Due to improved medical techniques such as CT and radiotherapy todays children are more exposed to low-dose radiation than previous generations. However, little is known about the influence of low-dose radiation on the brain’s development. We hypothesize that altered functional connectivity of activated areas during pain processing can serve as a marker for disturbed brain development. In a mouse model we showed that functional connectivity during nociceptive stimulation after P10 irradiation is disrupted in cortical areas that mature postnatal. We could demonstrate that pain processing is influenced by low-dose irradiation which is in concordance with the brain’s developmental state.
Experimental design: 10 mice were whole body irradiated with 500 mGray 10 days after birth. Each of the adult irradiated animals as well as 10 naïve controls underwent an fMRI-session starting with a resting state (RS) measurement followed by a BOLD sequence and a second RS measurement and completed with an anatomical scan. Animals were anesthetized with 1.2% isoflurane in medical air and their body temperature was maintained at 37°C by warm water circulating via the holding cradle.
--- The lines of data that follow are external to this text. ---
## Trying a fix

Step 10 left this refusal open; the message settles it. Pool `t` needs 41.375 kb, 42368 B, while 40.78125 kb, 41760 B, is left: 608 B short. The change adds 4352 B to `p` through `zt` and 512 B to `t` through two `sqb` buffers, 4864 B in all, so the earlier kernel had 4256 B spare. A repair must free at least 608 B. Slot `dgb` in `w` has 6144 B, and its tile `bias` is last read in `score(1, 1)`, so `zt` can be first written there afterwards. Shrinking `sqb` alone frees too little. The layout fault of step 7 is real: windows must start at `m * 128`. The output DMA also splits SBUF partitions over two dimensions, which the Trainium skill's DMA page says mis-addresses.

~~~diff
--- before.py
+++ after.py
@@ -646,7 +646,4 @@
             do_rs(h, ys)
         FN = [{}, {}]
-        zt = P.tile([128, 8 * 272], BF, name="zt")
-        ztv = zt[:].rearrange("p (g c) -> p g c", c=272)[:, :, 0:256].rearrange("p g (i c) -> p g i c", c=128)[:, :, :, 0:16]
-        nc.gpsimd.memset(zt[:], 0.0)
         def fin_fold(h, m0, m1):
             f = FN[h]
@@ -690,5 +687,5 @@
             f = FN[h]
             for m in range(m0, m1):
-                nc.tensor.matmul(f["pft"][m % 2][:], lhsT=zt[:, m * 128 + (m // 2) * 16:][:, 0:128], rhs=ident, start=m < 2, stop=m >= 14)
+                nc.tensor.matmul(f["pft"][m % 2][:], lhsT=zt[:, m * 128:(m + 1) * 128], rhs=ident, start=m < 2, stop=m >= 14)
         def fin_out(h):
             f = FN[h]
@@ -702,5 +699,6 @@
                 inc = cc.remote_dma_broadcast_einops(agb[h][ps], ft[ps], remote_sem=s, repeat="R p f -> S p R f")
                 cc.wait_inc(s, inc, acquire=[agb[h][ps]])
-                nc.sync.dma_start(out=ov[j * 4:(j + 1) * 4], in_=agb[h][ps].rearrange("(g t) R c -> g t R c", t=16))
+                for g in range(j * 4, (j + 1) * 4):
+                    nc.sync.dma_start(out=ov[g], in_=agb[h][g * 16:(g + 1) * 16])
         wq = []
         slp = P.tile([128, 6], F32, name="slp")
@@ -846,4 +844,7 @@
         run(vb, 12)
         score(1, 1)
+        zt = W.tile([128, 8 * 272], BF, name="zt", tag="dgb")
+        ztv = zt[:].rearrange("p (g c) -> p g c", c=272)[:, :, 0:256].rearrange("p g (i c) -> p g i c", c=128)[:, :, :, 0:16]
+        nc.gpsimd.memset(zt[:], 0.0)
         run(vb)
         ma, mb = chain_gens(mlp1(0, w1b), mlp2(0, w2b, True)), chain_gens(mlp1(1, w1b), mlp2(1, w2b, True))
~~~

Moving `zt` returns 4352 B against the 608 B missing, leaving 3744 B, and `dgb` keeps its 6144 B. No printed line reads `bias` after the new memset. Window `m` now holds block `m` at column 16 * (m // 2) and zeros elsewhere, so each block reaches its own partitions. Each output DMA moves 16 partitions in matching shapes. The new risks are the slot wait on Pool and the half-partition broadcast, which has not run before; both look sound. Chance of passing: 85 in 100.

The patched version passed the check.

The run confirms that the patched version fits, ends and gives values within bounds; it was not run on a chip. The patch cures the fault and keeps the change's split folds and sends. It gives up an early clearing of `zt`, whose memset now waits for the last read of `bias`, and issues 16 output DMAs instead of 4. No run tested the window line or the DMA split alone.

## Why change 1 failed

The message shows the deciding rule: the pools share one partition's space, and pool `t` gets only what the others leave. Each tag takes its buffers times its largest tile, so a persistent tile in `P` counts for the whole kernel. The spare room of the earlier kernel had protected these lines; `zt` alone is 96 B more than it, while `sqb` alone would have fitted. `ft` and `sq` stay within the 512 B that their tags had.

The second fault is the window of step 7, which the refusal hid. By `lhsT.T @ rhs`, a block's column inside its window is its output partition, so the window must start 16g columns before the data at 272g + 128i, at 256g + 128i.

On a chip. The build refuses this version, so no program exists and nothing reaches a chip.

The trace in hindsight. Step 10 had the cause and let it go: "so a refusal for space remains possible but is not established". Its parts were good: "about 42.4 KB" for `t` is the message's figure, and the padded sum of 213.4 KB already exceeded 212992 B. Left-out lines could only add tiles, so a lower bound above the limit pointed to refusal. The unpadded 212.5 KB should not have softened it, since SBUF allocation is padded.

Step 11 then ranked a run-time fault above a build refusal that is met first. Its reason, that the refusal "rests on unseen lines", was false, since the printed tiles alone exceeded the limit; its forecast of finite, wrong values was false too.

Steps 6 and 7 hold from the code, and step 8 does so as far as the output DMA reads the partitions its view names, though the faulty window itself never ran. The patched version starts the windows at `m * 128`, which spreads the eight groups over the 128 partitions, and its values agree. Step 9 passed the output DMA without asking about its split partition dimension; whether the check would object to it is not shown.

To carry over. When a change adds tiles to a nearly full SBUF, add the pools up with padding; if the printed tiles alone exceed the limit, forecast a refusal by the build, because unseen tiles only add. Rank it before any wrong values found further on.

Image acquisition: MRI experiments were carried out using with a 4.7 T/40 cm horizontal bore actively shielded magnet BioSpec (BRUKER, Germany). Gradient system (200 mT/m) and whole-body birdcage resonator enabled homogenous excitation. An actively RF-decoupled 2x2 mouse phased array head coil was used to acquire brain images. First resting state scan consisted of 300 brain volumes acquired with a T2*-weighted single-shot gradient echo-based Echo Planar Imaging sequence (GE-EPI) covering 22 axial slices of the brain in 2 seconds (total time 10 minutes, TE=25.03 ms., TR= 2000 ms, in-plane resolution 391×391 μm, slice thickness 1 mm, matrix 64 ×64, FOV 25x25 mm). BOLD fMRI data were acquired using the same imaging sequence but with a k-space averaging of 2. A set of single thermal stimuli (40°,45°,50° and 55° ± 1°C, plateau for 5 s, ramp 15 s) was applied three times in 3 min 25 sec intervals by a Peltier element on the right hindpaw. Following a second RS scan, 22 corresponding anatomical T2 reference images (RARE, slice thickness 1 mm, field of view 25×25 mm, matrix 256×256, TR = 3000 ms, TEef =11.7 ms, NEX=5) were acquired.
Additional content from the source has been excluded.